Task goal
Please write out, exactly as given, every line of the entries below up to and including the line with "- qo_sp is replaced".

[Collection entries]
-*-*-

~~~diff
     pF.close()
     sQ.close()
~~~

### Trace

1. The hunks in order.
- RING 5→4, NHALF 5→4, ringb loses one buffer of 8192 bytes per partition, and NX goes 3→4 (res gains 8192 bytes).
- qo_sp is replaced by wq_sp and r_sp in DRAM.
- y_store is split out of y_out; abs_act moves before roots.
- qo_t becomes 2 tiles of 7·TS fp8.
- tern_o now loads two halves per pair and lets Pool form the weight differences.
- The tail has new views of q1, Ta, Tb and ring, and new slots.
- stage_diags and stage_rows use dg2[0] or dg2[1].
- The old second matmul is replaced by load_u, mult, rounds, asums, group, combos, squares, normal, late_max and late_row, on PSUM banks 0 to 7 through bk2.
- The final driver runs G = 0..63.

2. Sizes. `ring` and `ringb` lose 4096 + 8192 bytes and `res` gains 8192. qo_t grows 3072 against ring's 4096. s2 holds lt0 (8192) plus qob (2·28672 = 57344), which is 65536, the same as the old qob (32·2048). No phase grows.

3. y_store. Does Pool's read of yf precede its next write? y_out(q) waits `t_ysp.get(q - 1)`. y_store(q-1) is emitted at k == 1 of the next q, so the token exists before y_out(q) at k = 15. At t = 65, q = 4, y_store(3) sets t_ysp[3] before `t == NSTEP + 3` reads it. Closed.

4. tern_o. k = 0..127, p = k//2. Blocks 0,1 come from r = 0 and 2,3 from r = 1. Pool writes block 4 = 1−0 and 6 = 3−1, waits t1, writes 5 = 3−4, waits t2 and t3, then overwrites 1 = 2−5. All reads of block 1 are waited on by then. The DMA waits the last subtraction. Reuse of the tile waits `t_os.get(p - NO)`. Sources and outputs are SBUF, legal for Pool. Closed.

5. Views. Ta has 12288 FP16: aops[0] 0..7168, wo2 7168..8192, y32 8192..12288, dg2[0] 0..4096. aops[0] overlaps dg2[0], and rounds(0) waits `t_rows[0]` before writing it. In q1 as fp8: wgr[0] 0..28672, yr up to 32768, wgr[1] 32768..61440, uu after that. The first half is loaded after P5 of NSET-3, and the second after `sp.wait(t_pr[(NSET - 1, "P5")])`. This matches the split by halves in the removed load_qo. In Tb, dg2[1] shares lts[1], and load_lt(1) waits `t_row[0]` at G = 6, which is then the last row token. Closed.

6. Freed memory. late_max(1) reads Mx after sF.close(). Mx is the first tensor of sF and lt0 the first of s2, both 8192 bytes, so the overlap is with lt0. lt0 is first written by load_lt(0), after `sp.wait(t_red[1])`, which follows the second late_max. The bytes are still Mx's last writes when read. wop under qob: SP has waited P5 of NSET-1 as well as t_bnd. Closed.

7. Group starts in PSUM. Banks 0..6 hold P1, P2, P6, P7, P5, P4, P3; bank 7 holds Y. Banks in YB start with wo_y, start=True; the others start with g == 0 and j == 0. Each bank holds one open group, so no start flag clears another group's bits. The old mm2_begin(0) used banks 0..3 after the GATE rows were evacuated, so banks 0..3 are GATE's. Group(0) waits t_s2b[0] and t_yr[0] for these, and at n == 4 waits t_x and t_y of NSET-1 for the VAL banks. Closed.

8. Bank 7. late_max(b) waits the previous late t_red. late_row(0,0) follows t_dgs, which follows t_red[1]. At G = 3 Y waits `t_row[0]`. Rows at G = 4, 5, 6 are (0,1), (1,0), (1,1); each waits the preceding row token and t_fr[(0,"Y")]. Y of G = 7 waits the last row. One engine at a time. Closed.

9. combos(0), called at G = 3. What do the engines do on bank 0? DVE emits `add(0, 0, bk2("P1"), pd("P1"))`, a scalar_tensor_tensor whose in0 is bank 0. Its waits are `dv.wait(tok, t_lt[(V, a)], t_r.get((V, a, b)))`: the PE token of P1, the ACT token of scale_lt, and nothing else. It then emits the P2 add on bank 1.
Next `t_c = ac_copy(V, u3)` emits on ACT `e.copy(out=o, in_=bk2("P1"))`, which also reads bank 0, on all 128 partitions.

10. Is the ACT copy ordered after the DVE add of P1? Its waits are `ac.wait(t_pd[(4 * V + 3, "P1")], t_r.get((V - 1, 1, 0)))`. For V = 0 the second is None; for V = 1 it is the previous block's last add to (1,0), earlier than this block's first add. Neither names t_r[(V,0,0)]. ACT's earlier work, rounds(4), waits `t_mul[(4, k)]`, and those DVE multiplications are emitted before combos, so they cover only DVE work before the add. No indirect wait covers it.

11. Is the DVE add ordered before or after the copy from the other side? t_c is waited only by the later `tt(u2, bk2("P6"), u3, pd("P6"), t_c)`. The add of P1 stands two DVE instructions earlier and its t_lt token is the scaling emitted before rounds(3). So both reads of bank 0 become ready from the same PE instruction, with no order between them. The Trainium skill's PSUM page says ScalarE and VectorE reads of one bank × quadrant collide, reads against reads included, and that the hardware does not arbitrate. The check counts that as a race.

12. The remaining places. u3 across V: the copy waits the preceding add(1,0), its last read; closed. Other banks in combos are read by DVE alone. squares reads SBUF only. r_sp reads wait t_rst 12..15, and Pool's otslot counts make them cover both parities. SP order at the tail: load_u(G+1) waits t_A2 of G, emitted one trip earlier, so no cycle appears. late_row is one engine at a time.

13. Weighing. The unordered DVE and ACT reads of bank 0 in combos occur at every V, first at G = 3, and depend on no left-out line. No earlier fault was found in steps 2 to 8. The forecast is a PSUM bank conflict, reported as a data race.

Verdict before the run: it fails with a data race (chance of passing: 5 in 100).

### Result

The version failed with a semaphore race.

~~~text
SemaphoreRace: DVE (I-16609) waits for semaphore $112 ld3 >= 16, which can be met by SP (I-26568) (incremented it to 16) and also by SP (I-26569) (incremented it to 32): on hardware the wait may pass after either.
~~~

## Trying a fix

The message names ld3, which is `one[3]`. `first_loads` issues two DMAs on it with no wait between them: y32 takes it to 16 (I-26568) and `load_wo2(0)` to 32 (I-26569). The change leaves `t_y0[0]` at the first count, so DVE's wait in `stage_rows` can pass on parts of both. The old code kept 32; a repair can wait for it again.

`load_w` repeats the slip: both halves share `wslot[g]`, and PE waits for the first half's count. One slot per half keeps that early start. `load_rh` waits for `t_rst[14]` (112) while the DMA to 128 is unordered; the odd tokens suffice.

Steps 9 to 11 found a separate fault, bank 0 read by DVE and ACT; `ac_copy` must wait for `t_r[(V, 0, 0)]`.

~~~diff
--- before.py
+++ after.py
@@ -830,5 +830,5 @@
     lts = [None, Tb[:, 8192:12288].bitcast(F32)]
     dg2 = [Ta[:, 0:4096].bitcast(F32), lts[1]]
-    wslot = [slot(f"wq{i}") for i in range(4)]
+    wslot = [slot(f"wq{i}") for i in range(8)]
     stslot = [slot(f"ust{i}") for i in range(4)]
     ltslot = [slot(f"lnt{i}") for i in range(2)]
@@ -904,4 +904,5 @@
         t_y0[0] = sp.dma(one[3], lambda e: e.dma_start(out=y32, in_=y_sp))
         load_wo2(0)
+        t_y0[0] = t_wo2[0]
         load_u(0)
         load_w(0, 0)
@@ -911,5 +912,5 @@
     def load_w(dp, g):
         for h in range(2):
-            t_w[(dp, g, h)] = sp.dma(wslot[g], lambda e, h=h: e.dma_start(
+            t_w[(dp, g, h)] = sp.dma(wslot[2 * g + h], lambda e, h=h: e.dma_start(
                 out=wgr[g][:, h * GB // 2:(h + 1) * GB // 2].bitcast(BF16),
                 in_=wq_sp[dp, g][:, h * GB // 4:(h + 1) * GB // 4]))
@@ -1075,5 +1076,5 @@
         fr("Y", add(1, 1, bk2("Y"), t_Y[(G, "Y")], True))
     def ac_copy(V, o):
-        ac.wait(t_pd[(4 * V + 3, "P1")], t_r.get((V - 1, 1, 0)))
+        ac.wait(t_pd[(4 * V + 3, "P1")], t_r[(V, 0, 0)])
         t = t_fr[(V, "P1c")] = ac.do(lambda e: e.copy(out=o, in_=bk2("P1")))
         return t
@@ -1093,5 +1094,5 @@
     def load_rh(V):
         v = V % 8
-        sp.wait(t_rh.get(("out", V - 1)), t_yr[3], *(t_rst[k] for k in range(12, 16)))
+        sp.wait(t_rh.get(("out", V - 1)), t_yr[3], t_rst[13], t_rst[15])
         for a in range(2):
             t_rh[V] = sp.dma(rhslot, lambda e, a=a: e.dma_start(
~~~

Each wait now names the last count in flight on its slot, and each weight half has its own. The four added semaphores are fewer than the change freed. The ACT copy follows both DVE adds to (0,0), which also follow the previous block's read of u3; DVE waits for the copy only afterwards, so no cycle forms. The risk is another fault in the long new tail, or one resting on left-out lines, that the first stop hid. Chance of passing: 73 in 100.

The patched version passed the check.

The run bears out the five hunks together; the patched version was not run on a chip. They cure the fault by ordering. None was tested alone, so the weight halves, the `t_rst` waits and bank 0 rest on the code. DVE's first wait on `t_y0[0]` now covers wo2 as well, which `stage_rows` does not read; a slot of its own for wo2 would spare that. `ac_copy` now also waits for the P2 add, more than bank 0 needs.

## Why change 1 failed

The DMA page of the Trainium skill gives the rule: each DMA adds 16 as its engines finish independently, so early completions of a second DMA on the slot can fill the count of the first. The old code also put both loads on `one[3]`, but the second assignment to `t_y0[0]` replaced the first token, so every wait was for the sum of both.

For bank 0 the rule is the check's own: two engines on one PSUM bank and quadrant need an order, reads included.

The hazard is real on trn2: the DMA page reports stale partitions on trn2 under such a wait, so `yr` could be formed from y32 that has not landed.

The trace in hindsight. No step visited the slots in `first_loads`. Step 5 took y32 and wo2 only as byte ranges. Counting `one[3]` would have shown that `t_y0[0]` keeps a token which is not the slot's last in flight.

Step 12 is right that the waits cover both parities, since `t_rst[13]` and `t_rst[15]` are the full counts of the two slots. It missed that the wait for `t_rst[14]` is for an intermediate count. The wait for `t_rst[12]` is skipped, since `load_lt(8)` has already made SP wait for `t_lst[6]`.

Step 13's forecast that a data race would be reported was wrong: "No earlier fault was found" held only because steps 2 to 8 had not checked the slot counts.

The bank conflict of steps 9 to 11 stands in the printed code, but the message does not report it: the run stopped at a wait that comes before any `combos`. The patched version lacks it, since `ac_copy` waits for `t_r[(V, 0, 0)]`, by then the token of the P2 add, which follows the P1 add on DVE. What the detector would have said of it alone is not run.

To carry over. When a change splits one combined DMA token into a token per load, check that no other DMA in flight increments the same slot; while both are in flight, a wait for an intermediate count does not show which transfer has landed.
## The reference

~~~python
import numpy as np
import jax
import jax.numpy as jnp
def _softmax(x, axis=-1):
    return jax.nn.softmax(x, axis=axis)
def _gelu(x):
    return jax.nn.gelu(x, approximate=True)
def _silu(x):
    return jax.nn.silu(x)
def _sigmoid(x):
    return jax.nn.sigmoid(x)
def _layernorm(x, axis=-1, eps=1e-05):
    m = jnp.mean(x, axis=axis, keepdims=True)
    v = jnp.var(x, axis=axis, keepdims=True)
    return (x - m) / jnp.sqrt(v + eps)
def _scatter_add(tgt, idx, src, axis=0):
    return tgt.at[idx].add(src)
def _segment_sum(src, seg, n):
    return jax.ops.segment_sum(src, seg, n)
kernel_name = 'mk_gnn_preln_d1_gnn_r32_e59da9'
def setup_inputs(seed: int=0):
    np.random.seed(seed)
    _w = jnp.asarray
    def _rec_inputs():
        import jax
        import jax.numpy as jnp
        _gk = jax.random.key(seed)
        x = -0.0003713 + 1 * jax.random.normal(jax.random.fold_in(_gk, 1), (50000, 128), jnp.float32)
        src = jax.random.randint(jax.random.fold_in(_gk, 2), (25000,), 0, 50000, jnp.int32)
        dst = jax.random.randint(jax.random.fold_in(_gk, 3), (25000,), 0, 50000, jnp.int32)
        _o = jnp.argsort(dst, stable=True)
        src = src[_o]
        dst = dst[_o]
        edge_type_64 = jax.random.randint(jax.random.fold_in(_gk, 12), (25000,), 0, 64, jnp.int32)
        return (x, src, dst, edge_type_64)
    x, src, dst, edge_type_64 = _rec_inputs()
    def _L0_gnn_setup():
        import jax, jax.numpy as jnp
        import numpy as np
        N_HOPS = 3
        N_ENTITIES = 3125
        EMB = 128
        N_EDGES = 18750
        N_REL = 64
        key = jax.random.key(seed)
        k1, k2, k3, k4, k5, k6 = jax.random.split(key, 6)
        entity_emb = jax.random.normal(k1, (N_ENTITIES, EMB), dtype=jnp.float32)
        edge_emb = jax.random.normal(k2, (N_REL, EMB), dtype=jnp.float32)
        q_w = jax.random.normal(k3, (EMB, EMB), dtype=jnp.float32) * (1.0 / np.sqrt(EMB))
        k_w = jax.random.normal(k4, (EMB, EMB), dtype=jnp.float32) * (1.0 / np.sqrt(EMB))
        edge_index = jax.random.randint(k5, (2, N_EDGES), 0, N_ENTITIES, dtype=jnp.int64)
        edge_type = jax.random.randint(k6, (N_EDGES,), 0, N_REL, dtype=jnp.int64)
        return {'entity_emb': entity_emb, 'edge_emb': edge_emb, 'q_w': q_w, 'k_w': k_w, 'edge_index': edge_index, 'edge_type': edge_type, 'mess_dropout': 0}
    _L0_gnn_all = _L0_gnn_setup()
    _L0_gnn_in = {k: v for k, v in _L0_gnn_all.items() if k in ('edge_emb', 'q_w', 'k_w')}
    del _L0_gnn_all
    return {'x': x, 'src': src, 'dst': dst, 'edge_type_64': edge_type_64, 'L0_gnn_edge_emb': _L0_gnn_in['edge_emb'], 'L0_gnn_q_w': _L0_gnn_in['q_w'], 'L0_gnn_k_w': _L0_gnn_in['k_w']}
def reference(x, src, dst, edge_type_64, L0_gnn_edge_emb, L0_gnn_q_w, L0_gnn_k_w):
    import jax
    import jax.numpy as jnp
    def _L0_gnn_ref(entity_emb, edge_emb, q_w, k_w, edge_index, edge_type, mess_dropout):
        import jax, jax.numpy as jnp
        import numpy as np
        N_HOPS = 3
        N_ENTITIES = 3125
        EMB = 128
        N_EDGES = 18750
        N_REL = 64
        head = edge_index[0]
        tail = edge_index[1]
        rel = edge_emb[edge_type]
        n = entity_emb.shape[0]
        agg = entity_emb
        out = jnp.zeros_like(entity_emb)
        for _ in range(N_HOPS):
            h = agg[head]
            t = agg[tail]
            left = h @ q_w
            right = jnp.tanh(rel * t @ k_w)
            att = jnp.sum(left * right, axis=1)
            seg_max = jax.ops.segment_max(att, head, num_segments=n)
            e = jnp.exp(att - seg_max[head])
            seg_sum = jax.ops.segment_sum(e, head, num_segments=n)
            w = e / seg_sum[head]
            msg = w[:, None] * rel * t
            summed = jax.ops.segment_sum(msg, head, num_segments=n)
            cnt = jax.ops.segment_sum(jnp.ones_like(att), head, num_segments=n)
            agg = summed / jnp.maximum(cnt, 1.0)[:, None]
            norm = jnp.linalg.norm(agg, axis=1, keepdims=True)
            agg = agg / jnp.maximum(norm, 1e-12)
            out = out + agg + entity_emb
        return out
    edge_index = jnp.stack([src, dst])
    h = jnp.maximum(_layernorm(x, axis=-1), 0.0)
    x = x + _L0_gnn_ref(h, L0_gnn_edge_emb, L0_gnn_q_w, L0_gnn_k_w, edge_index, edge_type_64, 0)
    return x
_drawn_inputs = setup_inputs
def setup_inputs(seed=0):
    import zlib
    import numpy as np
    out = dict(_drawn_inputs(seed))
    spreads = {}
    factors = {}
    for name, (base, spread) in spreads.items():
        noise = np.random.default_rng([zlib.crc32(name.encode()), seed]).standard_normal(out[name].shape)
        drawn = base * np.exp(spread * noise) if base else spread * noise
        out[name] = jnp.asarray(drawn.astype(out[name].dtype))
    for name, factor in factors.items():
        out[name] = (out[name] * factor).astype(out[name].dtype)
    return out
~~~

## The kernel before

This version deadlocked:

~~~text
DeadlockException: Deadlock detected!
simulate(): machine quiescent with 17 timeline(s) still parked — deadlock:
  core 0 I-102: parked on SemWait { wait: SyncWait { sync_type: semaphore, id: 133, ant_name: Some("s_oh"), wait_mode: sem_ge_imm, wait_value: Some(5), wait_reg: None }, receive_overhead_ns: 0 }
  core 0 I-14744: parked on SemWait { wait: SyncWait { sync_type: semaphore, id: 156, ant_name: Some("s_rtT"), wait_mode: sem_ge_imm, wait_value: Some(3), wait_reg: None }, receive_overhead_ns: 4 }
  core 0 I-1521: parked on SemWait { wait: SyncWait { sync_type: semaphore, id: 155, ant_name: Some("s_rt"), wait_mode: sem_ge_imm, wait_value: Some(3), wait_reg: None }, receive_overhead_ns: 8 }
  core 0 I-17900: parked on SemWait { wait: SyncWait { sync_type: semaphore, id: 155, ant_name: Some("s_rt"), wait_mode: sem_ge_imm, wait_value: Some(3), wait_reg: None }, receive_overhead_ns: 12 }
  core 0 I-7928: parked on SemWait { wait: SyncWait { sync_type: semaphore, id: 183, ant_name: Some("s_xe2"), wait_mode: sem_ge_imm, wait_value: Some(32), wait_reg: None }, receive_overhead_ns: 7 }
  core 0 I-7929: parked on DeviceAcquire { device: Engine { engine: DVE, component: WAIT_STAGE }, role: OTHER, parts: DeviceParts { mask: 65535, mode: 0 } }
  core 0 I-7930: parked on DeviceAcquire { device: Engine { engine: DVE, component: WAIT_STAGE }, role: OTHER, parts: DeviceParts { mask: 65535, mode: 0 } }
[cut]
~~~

-*-*-

Result below
~~~diff
     pF.close()
     sQ.close()
~~~

### Trace

1. The hunks in order.
- RING 5→4, NHALF 5→4, ringb loses one buffer of 8192 bytes per partition, and NX goes 3→4 (res gains 8192 bytes).
- qo_sp is replaced by wq_sp and r_sp in DRAM.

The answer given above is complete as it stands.